Mediawiki2HTML machine
I’d like some help here.
I’m trying to build a Mediawiki to HTML converter or function in PHP. I’ve reached some goals already, but I’d like to ask the community to perfectize this one, because mediawiki2html is of public interest and there are some other projects out there (e.g. Mediawiki2pdf export) that could benefit from this one. My main problem are the tables.
Links and other projects
- http://meta.wikimedia.org/wiki/Help:MediaWiki-Werkzeuge (is there an english version somewhere?)

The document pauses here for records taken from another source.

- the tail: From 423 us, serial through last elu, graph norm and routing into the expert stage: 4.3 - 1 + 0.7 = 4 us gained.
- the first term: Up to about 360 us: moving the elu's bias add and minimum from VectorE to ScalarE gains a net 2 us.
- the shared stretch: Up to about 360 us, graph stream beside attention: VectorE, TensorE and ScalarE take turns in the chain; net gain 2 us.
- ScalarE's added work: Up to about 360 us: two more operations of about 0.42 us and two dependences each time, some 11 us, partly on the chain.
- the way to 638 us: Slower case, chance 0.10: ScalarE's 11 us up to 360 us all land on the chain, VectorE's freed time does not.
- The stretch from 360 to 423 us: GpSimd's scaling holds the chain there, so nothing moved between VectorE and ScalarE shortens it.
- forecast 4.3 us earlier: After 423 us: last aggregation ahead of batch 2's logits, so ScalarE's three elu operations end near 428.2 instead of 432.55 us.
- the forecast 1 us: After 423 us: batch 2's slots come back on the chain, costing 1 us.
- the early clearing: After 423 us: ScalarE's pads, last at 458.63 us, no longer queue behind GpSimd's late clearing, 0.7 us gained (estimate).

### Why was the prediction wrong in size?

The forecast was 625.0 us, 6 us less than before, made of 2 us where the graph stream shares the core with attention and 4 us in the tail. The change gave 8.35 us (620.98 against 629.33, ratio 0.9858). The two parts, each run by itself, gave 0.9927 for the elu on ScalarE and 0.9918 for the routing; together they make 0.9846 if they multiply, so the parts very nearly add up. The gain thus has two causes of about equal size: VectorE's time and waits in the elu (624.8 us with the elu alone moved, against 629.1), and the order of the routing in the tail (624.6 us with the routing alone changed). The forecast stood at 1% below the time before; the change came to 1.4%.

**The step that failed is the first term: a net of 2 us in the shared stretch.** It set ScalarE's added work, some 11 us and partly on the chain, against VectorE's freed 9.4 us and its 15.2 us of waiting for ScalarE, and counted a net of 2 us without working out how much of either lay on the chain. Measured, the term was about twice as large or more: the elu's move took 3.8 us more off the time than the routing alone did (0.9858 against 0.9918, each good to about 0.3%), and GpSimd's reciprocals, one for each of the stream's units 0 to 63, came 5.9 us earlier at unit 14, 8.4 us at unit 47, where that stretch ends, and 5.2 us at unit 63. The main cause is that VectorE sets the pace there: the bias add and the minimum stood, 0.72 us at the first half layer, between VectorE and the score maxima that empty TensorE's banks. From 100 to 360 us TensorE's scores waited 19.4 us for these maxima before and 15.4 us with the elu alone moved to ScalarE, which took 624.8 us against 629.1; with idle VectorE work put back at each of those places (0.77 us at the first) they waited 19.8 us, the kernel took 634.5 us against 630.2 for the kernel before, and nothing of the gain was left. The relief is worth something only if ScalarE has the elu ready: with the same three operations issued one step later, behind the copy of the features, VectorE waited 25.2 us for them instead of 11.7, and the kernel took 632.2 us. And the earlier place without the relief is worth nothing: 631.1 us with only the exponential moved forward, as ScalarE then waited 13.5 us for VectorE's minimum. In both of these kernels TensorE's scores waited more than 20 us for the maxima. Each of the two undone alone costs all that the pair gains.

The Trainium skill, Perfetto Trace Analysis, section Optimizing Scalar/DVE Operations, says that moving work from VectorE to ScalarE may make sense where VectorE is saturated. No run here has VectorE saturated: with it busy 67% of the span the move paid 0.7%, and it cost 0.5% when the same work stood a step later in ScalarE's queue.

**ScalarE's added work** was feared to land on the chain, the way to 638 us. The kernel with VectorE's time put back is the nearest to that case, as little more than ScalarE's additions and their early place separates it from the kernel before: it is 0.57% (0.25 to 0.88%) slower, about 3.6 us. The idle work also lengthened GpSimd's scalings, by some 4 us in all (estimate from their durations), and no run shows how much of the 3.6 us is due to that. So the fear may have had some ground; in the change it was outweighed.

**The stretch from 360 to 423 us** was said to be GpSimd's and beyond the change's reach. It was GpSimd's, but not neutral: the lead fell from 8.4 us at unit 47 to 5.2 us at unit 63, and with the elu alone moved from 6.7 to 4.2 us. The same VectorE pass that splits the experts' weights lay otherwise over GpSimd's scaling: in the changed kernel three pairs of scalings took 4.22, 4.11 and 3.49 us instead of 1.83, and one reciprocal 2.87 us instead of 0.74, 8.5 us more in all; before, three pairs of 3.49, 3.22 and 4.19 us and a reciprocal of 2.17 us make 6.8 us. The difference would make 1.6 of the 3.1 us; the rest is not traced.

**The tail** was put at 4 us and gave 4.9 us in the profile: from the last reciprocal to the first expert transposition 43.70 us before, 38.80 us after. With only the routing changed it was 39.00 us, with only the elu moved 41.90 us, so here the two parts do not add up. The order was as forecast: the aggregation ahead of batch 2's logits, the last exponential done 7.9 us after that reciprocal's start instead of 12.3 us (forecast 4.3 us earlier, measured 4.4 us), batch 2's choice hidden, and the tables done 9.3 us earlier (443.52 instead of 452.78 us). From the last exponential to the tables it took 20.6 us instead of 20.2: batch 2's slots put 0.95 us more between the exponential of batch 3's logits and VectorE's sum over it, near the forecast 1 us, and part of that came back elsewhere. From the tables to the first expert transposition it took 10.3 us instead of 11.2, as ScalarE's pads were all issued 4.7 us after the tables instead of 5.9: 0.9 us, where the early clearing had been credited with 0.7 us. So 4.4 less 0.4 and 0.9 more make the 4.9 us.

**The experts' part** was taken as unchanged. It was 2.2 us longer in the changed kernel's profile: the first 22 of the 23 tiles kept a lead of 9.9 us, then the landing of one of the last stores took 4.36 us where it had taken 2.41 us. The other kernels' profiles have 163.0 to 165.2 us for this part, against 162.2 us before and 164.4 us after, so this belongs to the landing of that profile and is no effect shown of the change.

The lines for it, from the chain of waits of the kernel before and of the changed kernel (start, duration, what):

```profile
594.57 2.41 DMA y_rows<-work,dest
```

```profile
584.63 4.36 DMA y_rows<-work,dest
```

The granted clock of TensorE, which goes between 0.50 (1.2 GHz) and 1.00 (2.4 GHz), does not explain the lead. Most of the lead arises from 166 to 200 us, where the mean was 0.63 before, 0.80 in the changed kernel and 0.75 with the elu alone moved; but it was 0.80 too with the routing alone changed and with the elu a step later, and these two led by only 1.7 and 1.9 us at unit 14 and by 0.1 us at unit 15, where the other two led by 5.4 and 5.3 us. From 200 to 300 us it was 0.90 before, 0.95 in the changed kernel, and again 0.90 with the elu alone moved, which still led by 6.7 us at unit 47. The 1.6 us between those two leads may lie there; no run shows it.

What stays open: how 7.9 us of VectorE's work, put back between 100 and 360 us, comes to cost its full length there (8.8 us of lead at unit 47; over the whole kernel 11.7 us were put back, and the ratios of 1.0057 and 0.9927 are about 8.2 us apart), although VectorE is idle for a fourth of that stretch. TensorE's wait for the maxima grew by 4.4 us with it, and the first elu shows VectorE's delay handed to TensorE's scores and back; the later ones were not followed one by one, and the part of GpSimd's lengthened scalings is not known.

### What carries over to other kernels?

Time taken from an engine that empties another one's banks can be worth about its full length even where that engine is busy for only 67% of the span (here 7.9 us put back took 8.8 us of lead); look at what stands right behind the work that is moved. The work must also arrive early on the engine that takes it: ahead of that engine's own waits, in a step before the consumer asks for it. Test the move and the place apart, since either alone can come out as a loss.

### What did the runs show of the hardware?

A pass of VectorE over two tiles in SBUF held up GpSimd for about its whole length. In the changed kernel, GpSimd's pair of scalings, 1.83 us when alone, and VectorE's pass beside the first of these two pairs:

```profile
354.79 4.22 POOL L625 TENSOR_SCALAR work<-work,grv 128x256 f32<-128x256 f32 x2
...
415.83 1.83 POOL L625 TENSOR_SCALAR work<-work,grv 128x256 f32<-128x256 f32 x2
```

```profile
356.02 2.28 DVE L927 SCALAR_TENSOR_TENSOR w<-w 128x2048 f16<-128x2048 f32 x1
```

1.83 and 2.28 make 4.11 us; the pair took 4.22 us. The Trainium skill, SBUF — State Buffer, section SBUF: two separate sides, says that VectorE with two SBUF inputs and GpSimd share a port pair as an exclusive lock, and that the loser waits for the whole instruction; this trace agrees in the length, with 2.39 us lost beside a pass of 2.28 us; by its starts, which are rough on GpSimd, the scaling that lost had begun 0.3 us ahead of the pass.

- http://meta.wikimedia.org/wiki/HTML2FPDF_and_Mediawiki HTML2FPDF and Mediawiki: converting wiki markup to pdf with PHP, but using the mediawiki engine.
- http://meta.wikimedia.org/wiki/WINOR Offline Reader project, but dead.
- http://cvs.sourceforge.net/viewcvs.py/wikipedia/phpwiki/newcodebase/OutputPage.php Outputpage, but uses MySQL and mediawiki engine
- http://meta.wikimedia.org/wiki/Alternative_parsers
Didn’t look through this one yet.
Whats special about this project
- I don’t want to run the Mediawiki engine. This is intended to be a true alternative parser.
- It’s in PHP, without mysql, perl or some other strange stuff...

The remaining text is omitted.